**EXERCISE:**
Narrow the data below down to the lines containing "entry".

**DATA SUPPLIED:**
===============

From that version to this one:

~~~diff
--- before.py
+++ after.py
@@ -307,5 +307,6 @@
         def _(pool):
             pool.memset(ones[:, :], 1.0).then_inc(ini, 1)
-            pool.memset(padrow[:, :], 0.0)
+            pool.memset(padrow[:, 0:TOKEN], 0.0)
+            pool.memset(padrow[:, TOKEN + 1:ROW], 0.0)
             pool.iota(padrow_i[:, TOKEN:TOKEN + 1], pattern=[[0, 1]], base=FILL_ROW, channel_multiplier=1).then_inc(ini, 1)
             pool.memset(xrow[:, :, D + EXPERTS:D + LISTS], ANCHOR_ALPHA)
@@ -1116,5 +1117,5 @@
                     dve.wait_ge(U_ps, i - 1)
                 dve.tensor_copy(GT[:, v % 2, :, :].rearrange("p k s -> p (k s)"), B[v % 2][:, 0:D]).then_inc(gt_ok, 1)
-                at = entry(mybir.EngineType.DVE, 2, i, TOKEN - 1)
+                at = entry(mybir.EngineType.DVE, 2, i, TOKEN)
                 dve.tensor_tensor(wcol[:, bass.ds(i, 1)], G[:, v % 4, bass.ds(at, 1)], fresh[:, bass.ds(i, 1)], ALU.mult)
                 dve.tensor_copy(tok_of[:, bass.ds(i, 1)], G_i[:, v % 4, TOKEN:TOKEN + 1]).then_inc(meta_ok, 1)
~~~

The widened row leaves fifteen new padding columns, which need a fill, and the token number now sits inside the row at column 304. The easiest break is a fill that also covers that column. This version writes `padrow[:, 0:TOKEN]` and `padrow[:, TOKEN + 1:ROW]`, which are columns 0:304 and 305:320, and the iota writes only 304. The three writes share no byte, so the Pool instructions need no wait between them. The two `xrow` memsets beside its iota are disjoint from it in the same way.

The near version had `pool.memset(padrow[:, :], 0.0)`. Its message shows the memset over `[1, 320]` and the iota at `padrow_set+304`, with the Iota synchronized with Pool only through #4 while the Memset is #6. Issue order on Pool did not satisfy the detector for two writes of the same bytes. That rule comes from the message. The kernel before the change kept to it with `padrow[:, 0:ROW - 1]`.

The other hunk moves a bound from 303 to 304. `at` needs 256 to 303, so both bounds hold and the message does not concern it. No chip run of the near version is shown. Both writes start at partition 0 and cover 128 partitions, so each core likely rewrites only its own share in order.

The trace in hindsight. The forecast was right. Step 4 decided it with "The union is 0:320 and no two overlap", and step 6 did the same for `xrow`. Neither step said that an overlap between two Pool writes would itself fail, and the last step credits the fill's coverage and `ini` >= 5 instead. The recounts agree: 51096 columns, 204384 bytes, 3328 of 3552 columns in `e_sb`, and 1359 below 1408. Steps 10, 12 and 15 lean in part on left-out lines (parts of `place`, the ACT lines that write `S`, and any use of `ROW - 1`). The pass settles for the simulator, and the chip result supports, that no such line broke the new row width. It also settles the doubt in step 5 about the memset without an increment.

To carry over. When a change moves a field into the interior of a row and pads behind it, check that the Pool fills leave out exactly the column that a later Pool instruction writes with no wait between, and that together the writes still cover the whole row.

===============

**OUTPUT:**
-                at = entry(mybir.EngineType.DVE, 2, i, TOKEN - 1)
+                at = entry(mybir.EngineType.DVE, 2, i, TOKEN)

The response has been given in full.